BattleTech Fanon Wiki
Advertisement
Tall Tales (Chapter Cover Art)


Story By JA Baker & Canonshop[]

The Far Shore
Facts
Author JA Baker & Cannonshop
Series Name Tall Tales
Alternate Universe Name
Year Written October 12th, 2020
Story Era Unspecified





How far out do you think the Periphery goes?

The Joradian Cluster, one of the most far-flung astronomical features to be depicted on maps, is almost 1,900 light years from Terra. Beyond that, Perdition's Flames are generally agreed to be the most distant object anyone has ever visited and come back, in body if not mind.

So, less than two 2,000 light-years, which isn't all that bad, considering the 30 light-year safe limit on a KF jump.
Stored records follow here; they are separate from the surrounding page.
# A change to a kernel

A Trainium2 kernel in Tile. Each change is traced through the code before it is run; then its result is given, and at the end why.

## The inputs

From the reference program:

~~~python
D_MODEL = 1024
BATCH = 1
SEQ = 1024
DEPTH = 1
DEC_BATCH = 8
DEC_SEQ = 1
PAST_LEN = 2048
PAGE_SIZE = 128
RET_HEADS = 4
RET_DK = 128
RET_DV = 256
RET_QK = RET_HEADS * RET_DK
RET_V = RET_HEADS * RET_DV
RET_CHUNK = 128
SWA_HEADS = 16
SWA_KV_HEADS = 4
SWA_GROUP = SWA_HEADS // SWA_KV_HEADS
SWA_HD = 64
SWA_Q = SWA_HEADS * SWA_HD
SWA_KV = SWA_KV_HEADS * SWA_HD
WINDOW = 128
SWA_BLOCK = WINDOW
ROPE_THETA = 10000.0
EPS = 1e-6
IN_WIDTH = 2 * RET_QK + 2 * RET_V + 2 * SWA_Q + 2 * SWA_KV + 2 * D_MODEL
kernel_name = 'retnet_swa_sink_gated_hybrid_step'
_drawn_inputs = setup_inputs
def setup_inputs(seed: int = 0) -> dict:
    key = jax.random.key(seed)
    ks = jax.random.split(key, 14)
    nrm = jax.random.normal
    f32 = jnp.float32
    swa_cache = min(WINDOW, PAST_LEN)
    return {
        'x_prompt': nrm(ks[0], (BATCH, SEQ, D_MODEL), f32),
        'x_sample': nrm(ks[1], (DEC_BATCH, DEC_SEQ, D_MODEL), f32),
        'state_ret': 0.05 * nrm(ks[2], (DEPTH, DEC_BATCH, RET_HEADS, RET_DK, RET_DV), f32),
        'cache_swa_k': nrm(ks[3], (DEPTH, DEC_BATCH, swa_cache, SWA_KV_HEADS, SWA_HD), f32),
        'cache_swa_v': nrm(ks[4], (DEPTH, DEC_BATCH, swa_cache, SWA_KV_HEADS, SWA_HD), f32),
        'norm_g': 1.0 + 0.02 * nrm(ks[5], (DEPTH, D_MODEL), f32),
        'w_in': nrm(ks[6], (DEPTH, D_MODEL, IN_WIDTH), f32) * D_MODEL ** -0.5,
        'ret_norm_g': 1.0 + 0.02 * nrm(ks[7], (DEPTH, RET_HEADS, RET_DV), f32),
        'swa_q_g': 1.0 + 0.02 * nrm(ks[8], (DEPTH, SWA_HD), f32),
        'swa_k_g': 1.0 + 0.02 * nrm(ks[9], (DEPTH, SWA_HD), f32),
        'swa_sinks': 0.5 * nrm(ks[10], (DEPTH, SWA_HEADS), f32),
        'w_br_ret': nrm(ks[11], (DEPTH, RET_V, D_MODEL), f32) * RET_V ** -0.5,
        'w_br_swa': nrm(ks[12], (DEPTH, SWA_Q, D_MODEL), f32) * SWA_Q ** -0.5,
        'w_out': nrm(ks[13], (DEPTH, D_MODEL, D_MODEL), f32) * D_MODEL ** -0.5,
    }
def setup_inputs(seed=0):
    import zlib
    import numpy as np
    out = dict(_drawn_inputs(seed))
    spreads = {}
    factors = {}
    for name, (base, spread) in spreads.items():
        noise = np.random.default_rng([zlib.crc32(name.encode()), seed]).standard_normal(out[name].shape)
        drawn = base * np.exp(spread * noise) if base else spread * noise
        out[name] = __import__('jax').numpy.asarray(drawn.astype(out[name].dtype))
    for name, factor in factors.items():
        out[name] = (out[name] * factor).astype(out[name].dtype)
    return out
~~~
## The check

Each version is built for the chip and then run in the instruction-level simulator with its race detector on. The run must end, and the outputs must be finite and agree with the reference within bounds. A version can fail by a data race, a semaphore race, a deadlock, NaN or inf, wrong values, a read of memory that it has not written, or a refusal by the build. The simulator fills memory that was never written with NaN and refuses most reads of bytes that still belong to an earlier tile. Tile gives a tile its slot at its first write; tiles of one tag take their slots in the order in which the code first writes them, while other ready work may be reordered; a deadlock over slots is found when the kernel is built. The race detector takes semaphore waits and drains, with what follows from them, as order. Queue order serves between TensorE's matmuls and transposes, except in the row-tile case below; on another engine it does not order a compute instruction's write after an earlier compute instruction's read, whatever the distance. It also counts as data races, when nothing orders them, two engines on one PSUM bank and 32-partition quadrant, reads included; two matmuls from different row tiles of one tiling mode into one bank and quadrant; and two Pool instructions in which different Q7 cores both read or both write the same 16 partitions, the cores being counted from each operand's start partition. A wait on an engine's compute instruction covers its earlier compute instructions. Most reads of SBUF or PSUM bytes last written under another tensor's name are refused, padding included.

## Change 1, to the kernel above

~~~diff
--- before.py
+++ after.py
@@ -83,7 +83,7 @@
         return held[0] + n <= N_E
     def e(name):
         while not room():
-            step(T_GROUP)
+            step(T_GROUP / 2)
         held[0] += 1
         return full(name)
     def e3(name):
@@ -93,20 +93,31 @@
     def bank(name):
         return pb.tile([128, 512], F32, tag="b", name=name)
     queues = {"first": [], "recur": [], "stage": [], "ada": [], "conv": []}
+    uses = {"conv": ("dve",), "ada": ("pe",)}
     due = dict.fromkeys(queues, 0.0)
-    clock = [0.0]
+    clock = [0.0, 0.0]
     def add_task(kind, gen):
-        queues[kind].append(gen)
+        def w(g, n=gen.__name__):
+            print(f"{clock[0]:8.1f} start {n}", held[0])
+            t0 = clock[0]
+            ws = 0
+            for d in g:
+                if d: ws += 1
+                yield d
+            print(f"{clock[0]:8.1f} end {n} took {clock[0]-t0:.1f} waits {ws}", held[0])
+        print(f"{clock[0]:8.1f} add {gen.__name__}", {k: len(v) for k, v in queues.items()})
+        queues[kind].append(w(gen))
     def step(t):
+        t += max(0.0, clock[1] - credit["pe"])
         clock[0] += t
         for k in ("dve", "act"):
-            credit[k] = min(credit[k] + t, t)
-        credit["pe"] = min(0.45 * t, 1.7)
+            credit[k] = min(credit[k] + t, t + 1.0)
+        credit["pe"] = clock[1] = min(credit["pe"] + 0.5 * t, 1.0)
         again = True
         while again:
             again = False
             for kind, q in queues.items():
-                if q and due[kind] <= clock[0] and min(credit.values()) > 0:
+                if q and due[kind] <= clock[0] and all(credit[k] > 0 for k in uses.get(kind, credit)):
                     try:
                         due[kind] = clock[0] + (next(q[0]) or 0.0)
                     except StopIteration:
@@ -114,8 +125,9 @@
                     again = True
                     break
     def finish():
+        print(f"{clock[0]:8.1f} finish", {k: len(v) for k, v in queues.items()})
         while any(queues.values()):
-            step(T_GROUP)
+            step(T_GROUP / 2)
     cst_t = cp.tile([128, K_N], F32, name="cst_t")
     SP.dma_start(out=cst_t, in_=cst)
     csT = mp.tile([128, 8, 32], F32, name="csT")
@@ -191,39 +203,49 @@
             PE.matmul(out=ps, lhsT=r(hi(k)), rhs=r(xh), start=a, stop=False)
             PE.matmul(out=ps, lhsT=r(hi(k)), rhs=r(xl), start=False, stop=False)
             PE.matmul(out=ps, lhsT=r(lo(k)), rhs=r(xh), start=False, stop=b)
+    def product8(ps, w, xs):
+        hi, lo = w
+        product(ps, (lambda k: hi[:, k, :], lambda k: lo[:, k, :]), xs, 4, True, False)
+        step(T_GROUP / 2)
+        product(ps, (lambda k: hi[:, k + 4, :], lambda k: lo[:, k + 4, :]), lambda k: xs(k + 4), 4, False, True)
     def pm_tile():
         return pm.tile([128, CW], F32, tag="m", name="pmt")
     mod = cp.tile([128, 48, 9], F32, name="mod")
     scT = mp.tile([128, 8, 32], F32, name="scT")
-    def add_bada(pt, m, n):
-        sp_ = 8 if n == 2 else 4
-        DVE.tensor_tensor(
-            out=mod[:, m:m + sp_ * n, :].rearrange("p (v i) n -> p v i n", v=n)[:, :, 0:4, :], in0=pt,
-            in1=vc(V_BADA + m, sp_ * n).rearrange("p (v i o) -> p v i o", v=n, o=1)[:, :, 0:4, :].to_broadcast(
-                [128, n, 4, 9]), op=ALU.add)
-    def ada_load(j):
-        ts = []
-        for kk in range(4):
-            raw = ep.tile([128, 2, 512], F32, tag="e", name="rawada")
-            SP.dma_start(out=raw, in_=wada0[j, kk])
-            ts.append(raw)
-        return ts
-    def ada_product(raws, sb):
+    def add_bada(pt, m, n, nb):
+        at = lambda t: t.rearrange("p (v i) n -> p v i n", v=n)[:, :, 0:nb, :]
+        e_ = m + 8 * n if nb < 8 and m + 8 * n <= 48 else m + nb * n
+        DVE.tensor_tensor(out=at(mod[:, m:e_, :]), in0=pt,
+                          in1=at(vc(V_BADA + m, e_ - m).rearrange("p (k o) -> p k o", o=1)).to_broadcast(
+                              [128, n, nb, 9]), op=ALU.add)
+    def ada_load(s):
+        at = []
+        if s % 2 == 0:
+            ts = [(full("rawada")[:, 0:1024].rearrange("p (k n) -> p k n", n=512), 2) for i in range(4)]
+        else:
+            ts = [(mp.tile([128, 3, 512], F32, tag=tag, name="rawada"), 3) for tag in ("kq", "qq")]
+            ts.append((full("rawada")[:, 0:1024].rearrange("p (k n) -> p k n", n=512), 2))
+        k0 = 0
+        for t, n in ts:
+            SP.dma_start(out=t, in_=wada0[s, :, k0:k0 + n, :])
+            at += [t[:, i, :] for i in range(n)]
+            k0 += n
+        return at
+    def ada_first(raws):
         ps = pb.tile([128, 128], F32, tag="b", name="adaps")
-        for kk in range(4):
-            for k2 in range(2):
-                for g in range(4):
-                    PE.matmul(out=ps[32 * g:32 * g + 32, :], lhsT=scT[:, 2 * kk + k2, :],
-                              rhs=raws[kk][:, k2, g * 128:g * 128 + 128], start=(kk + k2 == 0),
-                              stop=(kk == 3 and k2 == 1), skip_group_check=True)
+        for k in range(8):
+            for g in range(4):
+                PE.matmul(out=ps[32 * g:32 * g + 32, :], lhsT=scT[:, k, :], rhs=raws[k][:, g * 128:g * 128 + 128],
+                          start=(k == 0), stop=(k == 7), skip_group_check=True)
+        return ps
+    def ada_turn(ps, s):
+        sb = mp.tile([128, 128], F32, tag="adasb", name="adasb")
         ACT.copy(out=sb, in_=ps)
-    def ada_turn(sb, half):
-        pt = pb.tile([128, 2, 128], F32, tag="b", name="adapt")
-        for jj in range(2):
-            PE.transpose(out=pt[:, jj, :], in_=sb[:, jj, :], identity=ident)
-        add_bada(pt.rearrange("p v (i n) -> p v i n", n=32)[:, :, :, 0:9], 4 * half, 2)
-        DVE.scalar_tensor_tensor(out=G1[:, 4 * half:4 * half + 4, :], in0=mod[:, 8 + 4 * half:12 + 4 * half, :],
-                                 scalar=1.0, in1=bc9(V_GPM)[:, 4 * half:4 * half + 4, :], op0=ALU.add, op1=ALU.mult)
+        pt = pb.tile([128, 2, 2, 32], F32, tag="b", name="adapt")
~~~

The further out you go, the more scattered and isolated the colonies and outpost become, the less frequent, and less reliable the JumpShips are. If you keep going, you eventually reach a point where you're alone amid the outer darkness, with nothing to keep you company but the light of distant suns.

It's quite out there, beyond the reach of radios and even HPG's, the kind of quiet that the Inner Sphere hasn't known for centuries. Gives you time to think, reflect upon some of your life choices, all be it mostly the ones that led you to be so far out.

But, if you can hold your nerve and steel your heart, and keep going, something truly remarkable starts to happen.

You find more worlds, more colonies. Sure, one or two are the result of freak hyperspace accidents, like Idrium supposedly sits at the far end of, but then you start to hear things things that don't tally with our understanding of history.

Because, if you go far enough in the right direction, you start to discover that we're not only not the only nations out here, not just little two-to-twelve world 'baby empires'. Big empires. Federated Suns big, Free Worlds League big.

And they never heard of Terra, or Sol, or the Star League.

Well, not until the first contacts were made they hadn't.

The first thing you have to do, if you go this way, is forget everything you ever assumed about...well...everything. Starting with 'The local language is not in your library'.

Because it genuinely isn't. Some of the languages might sound like they're derived from languages you know, but forget that right now, because that's just a result of how the human upper palate is shaped and the ranges of both your hearing, and the average human voice-box.

Fun fact: There are some things that just seem to evolve the same way, when you have human societies with technology. The dominant language is called... something I've never been able to pronounce, and it's like English in that it's a context based language with loan words from everywhere they've had contact.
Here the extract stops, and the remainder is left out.